Poll: Parent Support for Online Learning Surges

Student Thilo makes home-office for his computer science job in his room of a flat-sharing in Dortmund, western Germany, on March 27, 2020, amidst the pandemic of the new coronavirus COVID-19. - There's group yoga in the morning, homemade pizza in the evening and always someone to borrow toilet paper …
INA FASSBENDER/AFP via Getty Images

A poll at quarterly pro-education reform journal Education Next revealed an overwhelming majority of parents support some online classes for their high school-age children.

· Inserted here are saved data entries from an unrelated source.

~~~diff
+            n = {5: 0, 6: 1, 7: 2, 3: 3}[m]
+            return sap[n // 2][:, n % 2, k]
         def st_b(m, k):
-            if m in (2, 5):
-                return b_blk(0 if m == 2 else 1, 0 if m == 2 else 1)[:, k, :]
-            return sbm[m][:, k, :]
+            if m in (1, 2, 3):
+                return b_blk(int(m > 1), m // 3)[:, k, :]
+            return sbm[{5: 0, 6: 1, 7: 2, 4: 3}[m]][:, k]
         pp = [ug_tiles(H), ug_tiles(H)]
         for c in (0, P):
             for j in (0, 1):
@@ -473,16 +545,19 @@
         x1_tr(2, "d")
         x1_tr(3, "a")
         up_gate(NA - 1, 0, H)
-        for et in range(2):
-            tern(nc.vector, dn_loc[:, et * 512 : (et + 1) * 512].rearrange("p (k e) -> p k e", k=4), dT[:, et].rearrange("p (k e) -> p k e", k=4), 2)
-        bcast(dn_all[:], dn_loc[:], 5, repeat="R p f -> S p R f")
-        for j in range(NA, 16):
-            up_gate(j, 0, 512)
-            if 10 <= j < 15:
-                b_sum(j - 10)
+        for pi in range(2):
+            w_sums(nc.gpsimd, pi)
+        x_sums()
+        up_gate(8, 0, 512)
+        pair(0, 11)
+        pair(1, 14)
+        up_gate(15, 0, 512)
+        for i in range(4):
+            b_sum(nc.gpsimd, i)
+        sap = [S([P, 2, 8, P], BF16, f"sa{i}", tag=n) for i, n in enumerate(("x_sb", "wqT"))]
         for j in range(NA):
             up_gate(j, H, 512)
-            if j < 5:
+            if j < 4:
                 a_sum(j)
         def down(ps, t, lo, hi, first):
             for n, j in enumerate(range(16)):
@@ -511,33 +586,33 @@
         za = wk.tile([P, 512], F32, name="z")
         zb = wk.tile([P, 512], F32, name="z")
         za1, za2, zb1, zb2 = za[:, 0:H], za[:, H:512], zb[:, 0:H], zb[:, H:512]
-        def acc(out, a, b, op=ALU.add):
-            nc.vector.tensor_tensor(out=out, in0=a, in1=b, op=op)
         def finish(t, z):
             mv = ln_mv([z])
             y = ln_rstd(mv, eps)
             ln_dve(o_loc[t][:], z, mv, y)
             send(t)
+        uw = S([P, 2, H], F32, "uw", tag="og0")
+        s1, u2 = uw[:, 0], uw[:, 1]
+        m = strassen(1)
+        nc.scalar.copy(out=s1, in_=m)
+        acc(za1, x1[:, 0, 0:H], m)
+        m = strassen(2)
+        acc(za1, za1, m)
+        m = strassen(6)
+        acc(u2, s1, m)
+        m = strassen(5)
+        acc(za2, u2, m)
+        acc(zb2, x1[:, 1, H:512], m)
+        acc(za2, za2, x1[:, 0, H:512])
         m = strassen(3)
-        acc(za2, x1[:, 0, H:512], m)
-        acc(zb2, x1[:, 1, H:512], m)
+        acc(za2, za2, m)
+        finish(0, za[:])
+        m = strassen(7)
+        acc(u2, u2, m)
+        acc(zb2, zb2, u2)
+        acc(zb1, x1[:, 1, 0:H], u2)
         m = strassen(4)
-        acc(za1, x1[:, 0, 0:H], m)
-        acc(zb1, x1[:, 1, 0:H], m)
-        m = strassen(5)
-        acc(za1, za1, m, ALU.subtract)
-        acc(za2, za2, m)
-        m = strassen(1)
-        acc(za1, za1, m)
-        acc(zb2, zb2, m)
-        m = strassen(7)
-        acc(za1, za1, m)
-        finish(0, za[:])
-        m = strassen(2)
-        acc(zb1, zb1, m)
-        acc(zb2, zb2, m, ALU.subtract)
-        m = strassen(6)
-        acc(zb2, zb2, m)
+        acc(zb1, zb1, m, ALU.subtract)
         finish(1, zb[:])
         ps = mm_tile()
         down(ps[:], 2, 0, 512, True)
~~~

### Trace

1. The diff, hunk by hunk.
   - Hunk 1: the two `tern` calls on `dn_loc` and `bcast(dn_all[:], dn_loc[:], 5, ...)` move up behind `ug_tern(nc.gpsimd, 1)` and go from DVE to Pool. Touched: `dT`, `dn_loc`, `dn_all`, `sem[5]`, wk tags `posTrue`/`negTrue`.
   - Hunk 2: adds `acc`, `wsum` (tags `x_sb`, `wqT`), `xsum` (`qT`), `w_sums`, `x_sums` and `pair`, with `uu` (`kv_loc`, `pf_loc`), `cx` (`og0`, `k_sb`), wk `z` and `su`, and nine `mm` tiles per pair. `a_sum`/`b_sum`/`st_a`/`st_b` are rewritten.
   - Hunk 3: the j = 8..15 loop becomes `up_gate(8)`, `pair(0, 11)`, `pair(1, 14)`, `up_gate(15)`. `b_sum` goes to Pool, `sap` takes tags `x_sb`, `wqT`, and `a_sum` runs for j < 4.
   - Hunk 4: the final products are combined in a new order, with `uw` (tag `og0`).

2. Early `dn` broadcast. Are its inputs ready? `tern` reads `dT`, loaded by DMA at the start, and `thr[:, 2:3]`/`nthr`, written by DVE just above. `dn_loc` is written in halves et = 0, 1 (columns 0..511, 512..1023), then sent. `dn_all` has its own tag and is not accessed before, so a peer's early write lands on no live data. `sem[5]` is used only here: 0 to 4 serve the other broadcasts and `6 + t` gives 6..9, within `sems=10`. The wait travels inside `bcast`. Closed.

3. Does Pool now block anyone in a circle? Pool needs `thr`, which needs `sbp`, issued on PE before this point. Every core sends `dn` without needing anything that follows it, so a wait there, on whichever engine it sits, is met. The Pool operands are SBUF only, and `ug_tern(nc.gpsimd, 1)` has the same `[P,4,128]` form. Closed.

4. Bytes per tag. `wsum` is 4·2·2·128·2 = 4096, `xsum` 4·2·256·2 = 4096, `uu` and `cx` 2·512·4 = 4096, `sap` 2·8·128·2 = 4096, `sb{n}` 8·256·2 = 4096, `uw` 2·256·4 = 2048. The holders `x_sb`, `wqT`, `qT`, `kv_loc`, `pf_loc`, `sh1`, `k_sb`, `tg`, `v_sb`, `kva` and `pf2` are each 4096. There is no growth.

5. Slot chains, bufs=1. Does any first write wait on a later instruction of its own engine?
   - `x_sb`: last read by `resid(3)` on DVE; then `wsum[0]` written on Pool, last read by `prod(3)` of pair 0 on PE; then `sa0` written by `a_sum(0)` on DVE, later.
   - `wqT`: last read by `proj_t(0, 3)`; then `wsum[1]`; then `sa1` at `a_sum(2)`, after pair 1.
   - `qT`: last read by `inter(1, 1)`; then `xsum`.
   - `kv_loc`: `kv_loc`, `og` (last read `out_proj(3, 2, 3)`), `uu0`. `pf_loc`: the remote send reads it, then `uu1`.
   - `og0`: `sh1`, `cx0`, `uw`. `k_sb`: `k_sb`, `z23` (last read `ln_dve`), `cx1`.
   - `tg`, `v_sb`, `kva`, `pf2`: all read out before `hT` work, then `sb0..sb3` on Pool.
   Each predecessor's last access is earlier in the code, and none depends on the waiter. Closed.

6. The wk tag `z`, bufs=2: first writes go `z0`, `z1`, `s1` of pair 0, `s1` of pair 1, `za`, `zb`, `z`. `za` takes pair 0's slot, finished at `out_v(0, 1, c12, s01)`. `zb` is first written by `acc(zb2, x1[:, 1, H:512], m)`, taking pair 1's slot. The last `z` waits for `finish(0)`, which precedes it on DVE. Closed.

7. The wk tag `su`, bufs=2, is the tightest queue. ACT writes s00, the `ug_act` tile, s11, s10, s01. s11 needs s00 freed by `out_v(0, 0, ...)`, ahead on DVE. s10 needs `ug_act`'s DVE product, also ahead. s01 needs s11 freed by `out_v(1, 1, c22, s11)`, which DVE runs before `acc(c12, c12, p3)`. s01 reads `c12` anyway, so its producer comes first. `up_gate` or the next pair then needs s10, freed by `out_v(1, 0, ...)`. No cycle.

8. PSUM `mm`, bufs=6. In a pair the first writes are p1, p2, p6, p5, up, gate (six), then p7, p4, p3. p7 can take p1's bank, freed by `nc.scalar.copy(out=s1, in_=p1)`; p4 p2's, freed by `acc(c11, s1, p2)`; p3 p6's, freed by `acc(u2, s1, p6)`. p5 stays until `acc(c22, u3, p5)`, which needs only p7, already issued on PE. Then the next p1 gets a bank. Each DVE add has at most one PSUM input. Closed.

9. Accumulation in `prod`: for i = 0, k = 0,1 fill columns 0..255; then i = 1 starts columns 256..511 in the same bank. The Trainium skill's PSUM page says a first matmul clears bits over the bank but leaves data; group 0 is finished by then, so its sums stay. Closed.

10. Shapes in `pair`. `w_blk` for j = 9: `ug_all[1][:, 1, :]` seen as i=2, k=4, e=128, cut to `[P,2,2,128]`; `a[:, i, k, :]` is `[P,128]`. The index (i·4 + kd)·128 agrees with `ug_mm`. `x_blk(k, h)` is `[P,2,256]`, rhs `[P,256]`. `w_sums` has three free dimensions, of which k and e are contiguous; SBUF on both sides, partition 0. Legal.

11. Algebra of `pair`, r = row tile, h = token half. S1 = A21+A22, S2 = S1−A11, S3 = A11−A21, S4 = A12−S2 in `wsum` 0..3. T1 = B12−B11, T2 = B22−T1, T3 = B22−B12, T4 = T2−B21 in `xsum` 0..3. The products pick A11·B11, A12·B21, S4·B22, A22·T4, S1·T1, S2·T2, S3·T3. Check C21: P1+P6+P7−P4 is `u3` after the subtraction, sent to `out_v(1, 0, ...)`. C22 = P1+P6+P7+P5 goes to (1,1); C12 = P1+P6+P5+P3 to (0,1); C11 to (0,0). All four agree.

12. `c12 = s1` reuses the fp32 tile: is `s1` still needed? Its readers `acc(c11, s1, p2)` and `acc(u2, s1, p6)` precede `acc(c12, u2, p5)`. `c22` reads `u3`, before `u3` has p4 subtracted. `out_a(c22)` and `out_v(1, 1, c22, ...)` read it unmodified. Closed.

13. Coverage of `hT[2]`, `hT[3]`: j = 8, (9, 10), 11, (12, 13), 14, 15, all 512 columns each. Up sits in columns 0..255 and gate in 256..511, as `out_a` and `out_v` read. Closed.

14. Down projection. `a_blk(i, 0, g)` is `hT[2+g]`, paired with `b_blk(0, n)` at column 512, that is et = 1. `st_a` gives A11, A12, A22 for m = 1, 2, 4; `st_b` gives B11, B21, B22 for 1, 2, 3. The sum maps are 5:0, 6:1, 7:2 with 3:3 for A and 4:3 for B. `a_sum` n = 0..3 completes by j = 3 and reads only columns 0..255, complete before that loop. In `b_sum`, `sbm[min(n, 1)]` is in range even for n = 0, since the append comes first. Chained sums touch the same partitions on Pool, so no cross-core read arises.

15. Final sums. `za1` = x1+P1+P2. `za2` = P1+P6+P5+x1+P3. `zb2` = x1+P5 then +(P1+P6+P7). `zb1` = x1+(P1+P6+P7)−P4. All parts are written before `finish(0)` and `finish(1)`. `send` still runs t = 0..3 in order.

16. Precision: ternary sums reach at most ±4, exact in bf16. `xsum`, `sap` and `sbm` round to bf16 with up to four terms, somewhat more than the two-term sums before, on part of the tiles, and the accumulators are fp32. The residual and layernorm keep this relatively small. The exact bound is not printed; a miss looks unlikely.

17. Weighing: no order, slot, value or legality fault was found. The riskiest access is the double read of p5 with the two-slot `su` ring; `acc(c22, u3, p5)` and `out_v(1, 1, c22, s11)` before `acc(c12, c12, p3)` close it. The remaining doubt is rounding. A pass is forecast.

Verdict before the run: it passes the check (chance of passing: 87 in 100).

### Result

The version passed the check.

According to the survey, published in the journal’s Summer 2020 issue, 73 percent – a 17-percentage point increase since 2009 – of parents said they are willing to have their high school-age children take some classes online.

“The growth in approval for online schooling for secondary school students is even more dramatic among the public as a whole, for whom the share willing to have a child take such courses rose to 71% from 54% during the past 10 years,” Education Next stated.

The poll results are published as teachers in school districts across the United States are staging “sickouts,” striking, and resigning from their posts amid the recommendations of many experts, including the Centers for Disease Control and Prevention (CDC), that children should return to schools that have health and safety precautions in place.

According to the poll, parents also said they support their high school student taking 11 of 24 courses online, a 22 percent increase since 2017, when parents said 9 online courses would be acceptable.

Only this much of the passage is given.